[Dataset items]
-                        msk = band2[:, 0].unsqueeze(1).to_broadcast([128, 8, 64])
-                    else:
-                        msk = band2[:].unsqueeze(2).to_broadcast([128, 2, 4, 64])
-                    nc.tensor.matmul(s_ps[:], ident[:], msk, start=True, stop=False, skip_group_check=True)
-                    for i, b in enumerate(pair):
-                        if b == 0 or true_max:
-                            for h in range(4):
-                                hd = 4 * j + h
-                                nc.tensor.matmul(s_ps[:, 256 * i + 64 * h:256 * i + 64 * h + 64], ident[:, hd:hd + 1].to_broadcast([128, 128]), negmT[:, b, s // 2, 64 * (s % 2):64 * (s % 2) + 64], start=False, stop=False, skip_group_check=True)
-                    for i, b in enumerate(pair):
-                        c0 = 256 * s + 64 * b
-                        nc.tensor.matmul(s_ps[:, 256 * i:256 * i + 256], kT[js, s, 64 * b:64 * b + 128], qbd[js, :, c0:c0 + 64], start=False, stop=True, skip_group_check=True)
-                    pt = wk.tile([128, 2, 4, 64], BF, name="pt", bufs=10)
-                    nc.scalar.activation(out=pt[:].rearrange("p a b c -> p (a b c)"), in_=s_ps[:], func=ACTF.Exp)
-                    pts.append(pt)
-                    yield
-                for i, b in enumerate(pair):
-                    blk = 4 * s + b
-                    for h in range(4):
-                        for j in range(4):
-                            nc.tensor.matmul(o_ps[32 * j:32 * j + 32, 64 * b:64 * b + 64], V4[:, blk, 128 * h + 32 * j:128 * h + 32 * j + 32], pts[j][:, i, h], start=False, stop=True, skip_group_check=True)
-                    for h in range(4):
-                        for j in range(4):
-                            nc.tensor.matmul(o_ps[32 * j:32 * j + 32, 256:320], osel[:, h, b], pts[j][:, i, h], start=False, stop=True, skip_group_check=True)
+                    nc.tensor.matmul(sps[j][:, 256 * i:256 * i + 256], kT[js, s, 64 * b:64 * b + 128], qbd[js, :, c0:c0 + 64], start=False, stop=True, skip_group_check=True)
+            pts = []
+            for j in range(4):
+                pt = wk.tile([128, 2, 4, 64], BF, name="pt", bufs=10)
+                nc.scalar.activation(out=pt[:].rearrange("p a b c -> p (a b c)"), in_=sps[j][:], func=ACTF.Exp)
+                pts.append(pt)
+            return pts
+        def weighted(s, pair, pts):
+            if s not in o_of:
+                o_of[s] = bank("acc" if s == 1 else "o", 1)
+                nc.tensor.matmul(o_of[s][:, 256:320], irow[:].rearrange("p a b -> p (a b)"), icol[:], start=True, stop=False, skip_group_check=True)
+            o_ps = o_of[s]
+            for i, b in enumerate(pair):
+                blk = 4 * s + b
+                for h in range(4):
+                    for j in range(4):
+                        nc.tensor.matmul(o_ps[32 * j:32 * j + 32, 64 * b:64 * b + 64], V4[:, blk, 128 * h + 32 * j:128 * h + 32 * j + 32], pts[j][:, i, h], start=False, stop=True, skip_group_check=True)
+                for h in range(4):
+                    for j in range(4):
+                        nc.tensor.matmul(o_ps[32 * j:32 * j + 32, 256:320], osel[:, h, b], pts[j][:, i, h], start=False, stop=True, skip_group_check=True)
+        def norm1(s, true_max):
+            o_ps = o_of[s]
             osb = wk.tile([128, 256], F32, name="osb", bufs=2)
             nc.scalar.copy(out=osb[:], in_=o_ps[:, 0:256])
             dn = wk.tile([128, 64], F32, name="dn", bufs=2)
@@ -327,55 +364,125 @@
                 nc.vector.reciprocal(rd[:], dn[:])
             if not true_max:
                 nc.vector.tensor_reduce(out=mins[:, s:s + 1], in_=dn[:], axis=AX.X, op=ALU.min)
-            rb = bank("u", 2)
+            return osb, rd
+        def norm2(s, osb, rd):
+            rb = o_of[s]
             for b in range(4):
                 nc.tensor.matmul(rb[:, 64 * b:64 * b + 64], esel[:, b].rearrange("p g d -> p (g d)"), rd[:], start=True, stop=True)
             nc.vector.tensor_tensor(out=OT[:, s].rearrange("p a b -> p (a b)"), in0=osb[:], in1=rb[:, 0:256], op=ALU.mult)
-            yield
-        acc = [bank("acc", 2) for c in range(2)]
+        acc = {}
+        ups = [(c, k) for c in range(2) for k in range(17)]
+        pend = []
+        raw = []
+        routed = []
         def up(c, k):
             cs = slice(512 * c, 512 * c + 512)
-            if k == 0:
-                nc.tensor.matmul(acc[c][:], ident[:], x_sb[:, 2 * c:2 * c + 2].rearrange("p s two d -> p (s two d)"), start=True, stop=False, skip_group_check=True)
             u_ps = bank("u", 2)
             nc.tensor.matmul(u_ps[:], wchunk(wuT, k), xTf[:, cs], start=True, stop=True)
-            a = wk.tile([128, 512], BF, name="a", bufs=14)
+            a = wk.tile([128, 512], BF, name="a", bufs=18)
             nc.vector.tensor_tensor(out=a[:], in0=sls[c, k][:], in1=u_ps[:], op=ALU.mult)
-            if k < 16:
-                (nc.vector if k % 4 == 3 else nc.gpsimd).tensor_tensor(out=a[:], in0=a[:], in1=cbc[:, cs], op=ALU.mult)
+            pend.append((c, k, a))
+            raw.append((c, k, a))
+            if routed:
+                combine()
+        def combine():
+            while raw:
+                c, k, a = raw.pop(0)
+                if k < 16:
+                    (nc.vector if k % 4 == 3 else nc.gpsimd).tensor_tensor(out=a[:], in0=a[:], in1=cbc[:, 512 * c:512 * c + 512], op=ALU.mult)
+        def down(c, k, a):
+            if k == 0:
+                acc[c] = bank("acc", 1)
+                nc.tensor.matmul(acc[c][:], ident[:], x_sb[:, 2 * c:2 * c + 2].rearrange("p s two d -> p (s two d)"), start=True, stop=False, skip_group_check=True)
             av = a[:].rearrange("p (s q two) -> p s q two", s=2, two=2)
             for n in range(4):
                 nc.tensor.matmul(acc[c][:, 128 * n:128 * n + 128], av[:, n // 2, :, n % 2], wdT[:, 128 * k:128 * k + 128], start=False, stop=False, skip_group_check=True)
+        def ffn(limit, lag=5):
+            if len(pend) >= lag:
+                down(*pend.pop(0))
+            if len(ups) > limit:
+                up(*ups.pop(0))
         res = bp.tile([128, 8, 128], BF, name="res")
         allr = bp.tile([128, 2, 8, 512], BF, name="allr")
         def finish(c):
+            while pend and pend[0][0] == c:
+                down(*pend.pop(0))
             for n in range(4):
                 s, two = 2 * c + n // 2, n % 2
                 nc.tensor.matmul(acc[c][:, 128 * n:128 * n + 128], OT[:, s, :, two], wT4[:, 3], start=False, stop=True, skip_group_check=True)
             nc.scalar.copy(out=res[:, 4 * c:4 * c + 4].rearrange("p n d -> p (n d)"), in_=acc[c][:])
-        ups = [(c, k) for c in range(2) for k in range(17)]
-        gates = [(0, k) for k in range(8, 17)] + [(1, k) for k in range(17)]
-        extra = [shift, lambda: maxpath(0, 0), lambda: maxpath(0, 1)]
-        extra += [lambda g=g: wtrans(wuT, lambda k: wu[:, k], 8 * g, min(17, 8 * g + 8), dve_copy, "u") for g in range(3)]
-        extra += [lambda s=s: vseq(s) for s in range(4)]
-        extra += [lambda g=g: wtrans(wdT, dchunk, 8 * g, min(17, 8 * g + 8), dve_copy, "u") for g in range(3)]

→ **Exercise brief**
Restate every record word for word.

→ **Exercise response**
-                        msk = band2[:, 0].unsqueeze(1).to_broadcast([128, 8, 64])
-                    else:
-                        msk = band2[:].unsqueeze(2).to_broadcast([128, 2, 4, 64])
-                    nc.tensor.matmul(s_ps[:], ident[:], msk, start=True, stop=False, skip_group_check=True)
-                    for i, b in enumerate(pair):
-                        if b == 0 or true_max:
-                            for h in range(4):
-                                hd = 4 * j + h
-                                nc.tensor.matmul(s_ps[:, 256 * i + 64 * h:256 * i + 64 * h + 64], ident[:, hd:hd + 1].to_broadcast([128, 128]), negmT[:, b, s // 2, 64 * (s % 2):64 * (s % 2) + 64], start=False, stop=False, skip_group_check=True)
-                    for i, b in enumerate(pair):
-                        c0 = 256 * s + 64 * b
-                        nc.tensor.matmul(s_ps[:, 256 * i:256 * i + 256], kT[js, s, 64 * b:64 * b + 128], qbd[js, :, c0:c0 + 64], start=False, stop=True, skip_group_check=True)
-                    pt = wk.tile([128, 2, 4, 64], BF, name="pt", bufs=10)
-                    nc.scalar.activation(out=pt[:].rearrange("p a b c -> p (a b c)"), in_=s_ps[:], func=ACTF.Exp)
-                    pts.append(pt)
-                    yield
-                for i, b in enumerate(pair):
-                    blk = 4 * s + b
-                    for h in range(4):
-                        for j in range(4):
-                            nc.tensor.matmul(o_ps[32 * j:32 * j + 32, 64 * b:64 * b + 64], V4[:, blk, 128 * h + 32 * j:128 * h + 32 * j + 32], pts[j][:, i, h], start=False, stop=True, skip_group_check=True)
-                    for h in range(4):
-                        for j in range(4):
-                            nc.tensor.matmul(o_ps[32 * j:32 * j + 32, 256:320], osel[:, h, b], pts[j][:, i, h], start=False, stop=True, skip_group_check=True)
+                    nc.tensor.matmul(sps[j][:, 256 * i:256 * i + 256], kT[js, s, 64 * b:64 * b + 128], qbd[js, :, c0:c0 + 64], start=False, stop=True, skip_group_check=True)
+            pts = []
+            for j in range(4):
+                pt = wk.tile([128, 2, 4, 64], BF, name="pt", bufs=10)
+                nc.scalar.activation(out=pt[:].rearrange("p a b c -> p (a b c)"), in_=sps[j][:], func=ACTF.Exp)
+                pts.append(pt)
+            return pts
+        def weighted(s, pair, pts):
+            if s not in o_of:
+                o_of[s] = bank("acc" if s == 1 else "o", 1)
+                nc.tensor.matmul(o_of[s][:, 256:320], irow[:].rearrange("p a b -> p (a b)"), icol[:], start=True, stop=False, skip_group_check=True)
+            o_ps = o_of[s]
+            for i, b in enumerate(pair):
+                blk = 4 * s + b
+                for h in range(4):
+                    for j in range(4):
+                        nc.tensor.matmul(o_ps[32 * j:32 * j + 32, 64 * b:64 * b + 64], V4[:, blk, 128 * h + 32 * j:128 * h + 32 * j + 32], pts[j][:, i, h], start=False, stop=True, skip_group_check=True)
+                for h in range(4):
+                    for j in range(4):
+                        nc.tensor.matmul(o_ps[32 * j:32 * j + 32, 256:320], osel[:, h, b], pts[j][:, i, h], start=False, stop=True, skip_group_check=True)
+        def norm1(s, true_max):
+            o_ps = o_of[s]
             osb = wk.tile([128, 256], F32, name="osb", bufs=2)
             nc.scalar.copy(out=osb[:], in_=o_ps[:, 0:256])
             dn = wk.tile([128, 64], F32, name="dn", bufs=2)
@@ -327,55 +364,125 @@
                 nc.vector.reciprocal(rd[:], dn[:])
             if not true_max:
                 nc.vector.tensor_reduce(out=mins[:, s:s + 1], in_=dn[:], axis=AX.X, op=ALU.min)
-            rb = bank("u", 2)
+            return osb, rd
+        def norm2(s, osb, rd):
+            rb = o_of[s]
             for b in range(4):
                 nc.tensor.matmul(rb[:, 64 * b:64 * b + 64], esel[:, b].rearrange("p g d -> p (g d)"), rd[:], start=True, stop=True)
             nc.vector.tensor_tensor(out=OT[:, s].rearrange("p a b -> p (a b)"), in0=osb[:], in1=rb[:, 0:256], op=ALU.mult)
-            yield
-        acc = [bank("acc", 2) for c in range(2)]
+        acc = {}
+        ups = [(c, k) for c in range(2) for k in range(17)]
+        pend = []
+        raw = []
+        routed = []
         def up(c, k):
             cs = slice(512 * c, 512 * c + 512)
-            if k == 0:
-                nc.tensor.matmul(acc[c][:], ident[:], x_sb[:, 2 * c:2 * c + 2].rearrange("p s two d -> p (s two d)"), start=True, stop=False, skip_group_check=True)
             u_ps = bank("u", 2)
             nc.tensor.matmul(u_ps[:], wchunk(wuT, k), xTf[:, cs], start=True, stop=True)
-            a = wk.tile([128, 512], BF, name="a", bufs=14)
+            a = wk.tile([128, 512], BF, name="a", bufs=18)
             nc.vector.tensor_tensor(out=a[:], in0=sls[c, k][:], in1=u_ps[:], op=ALU.mult)
-            if k < 16:
-                (nc.vector if k % 4 == 3 else nc.gpsimd).tensor_tensor(out=a[:], in0=a[:], in1=cbc[:, cs], op=ALU.mult)
+            pend.append((c, k, a))
+            raw.append((c, k, a))
+            if routed:
+                combine()
+        def combine():
+            while raw:
+                c, k, a = raw.pop(0)
+                if k < 16:
+                    (nc.vector if k % 4 == 3 else nc.gpsimd).tensor_tensor(out=a[:], in0=a[:], in1=cbc[:, 512 * c:512 * c + 512], op=ALU.mult)
+        def down(c, k, a):
+            if k == 0:
+                acc[c] = bank("acc", 1)
+                nc.tensor.matmul(acc[c][:], ident[:], x_sb[:, 2 * c:2 * c + 2].rearrange("p s two d -> p (s two d)"), start=True, stop=False, skip_group_check=True)
             av = a[:].rearrange("p (s q two) -> p s q two", s=2, two=2)
             for n in range(4):
                 nc.tensor.matmul(acc[c][:, 128 * n:128 * n + 128], av[:, n // 2, :, n % 2], wdT[:, 128 * k:128 * k + 128], start=False, stop=False, skip_group_check=True)
+        def ffn(limit, lag=5):
+            if len(pend) >= lag:
+                down(*pend.pop(0))
+            if len(ups) > limit:
+                up(*ups.pop(0))
         res = bp.tile([128, 8, 128], BF, name="res")
         allr = bp.tile([128, 2, 8, 512], BF, name="allr")
         def finish(c):
+            while pend and pend[0][0] == c:
+                down(*pend.pop(0))
             for n in range(4):
                 s, two = 2 * c + n // 2, n % 2
                 nc.tensor.matmul(acc[c][:, 128 * n:128 * n + 128], OT[:, s, :, two], wT4[:, 3], start=False, stop=True, skip_group_check=True)
             nc.scalar.copy(out=res[:, 4 * c:4 * c + 4].rearrange("p n d -> p (n d)"), in_=acc[c][:])
-        ups = [(c, k) for c in range(2) for k in range(17)]
-        gates = [(0, k) for k in range(8, 17)] + [(1, k) for k in range(17)]
-        extra = [shift, lambda: maxpath(0, 0), lambda: maxpath(0, 1)]
-        extra += [lambda g=g: wtrans(wuT, lambda k: wu[:, k], 8 * g, min(17, 8 * g + 8), dve_copy, "u") for g in range(3)]
-        extra += [lambda s=s: vseq(s) for s in range(4)]
-        extra += [lambda g=g: wtrans(wdT, dchunk, 8 * g, min(17, 8 * g + 8), dve_copy, "u") for g in range(3)]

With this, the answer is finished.